Exercise instructions:
Copy out each line of the listing below in which the string "products" occurs.

╭─ Exercise data

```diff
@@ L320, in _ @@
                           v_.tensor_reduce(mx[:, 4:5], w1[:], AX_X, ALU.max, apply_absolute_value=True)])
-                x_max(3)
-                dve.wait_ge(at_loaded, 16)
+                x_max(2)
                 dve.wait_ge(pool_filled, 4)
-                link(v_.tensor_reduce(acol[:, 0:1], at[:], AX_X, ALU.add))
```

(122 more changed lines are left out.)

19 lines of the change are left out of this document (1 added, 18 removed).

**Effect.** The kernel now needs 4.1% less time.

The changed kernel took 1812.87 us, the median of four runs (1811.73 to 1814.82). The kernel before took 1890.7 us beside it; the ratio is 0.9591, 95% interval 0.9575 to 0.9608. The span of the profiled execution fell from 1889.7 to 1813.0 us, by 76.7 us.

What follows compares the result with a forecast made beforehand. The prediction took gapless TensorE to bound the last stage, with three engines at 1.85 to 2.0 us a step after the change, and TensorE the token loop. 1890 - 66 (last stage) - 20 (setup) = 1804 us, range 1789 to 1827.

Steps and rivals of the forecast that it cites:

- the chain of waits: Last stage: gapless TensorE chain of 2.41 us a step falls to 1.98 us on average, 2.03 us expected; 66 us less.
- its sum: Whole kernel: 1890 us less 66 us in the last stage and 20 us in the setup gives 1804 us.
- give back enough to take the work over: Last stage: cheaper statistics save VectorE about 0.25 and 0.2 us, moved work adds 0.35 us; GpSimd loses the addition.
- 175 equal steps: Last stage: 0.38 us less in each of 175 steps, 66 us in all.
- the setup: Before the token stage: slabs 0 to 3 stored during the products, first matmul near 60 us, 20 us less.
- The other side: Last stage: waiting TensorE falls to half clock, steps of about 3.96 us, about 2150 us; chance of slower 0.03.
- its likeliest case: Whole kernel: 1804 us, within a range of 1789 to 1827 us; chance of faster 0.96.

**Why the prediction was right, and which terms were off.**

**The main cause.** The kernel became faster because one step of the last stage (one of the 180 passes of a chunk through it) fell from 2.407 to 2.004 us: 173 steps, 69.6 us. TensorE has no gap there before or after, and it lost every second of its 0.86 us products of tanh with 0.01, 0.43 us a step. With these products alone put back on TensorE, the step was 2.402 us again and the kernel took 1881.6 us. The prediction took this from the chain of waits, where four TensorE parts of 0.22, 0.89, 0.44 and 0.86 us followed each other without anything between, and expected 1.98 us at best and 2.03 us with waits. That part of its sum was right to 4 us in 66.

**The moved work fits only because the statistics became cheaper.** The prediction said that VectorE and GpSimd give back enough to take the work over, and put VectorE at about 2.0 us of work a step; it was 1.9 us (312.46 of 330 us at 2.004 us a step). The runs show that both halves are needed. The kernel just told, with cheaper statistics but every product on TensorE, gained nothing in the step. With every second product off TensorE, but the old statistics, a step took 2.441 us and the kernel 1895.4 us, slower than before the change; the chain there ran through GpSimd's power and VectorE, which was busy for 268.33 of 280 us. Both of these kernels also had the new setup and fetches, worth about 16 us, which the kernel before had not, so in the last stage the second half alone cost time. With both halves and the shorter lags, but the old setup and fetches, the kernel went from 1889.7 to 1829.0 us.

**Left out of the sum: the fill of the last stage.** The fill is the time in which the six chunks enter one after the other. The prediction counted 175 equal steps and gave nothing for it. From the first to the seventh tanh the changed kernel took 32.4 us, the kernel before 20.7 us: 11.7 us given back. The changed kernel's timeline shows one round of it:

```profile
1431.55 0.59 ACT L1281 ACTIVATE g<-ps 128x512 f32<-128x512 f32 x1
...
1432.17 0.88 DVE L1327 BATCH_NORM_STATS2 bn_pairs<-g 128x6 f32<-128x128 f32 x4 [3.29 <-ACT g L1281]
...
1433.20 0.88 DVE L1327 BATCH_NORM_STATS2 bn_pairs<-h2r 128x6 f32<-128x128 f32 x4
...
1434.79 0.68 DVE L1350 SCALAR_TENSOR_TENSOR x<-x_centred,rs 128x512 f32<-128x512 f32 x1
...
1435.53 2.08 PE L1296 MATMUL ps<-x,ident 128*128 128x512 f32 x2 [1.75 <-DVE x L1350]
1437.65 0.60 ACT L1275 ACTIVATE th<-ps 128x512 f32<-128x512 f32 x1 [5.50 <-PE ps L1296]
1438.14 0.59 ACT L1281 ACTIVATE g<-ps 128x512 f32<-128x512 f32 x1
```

╰─

Answer to this task:
- the setup: Before the token stage: slabs 0 to 3 stored during the products, first matmul near 60 us, 20 us less.
**The main cause.** The kernel became faster because one step of the last stage (one of the 180 passes of a chunk through it) fell from 2.407 to 2.004 us: 173 steps, 69.6 us. TensorE has no gap there before or after, and it lost every second of its 0.86 us products of tanh with 0.01, 0.43 us a step. With these products alone put back on TensorE, the step was 2.402 us again and the kernel took 1881.6 us. The prediction took this from the chain of waits, where four TensorE parts of 0.22, 0.89, 0.44 and 0.86 us followed each other without anything between, and expected 1.98 us at best and 2.03 us with waits. That part of its sum was right to 4 us in 66.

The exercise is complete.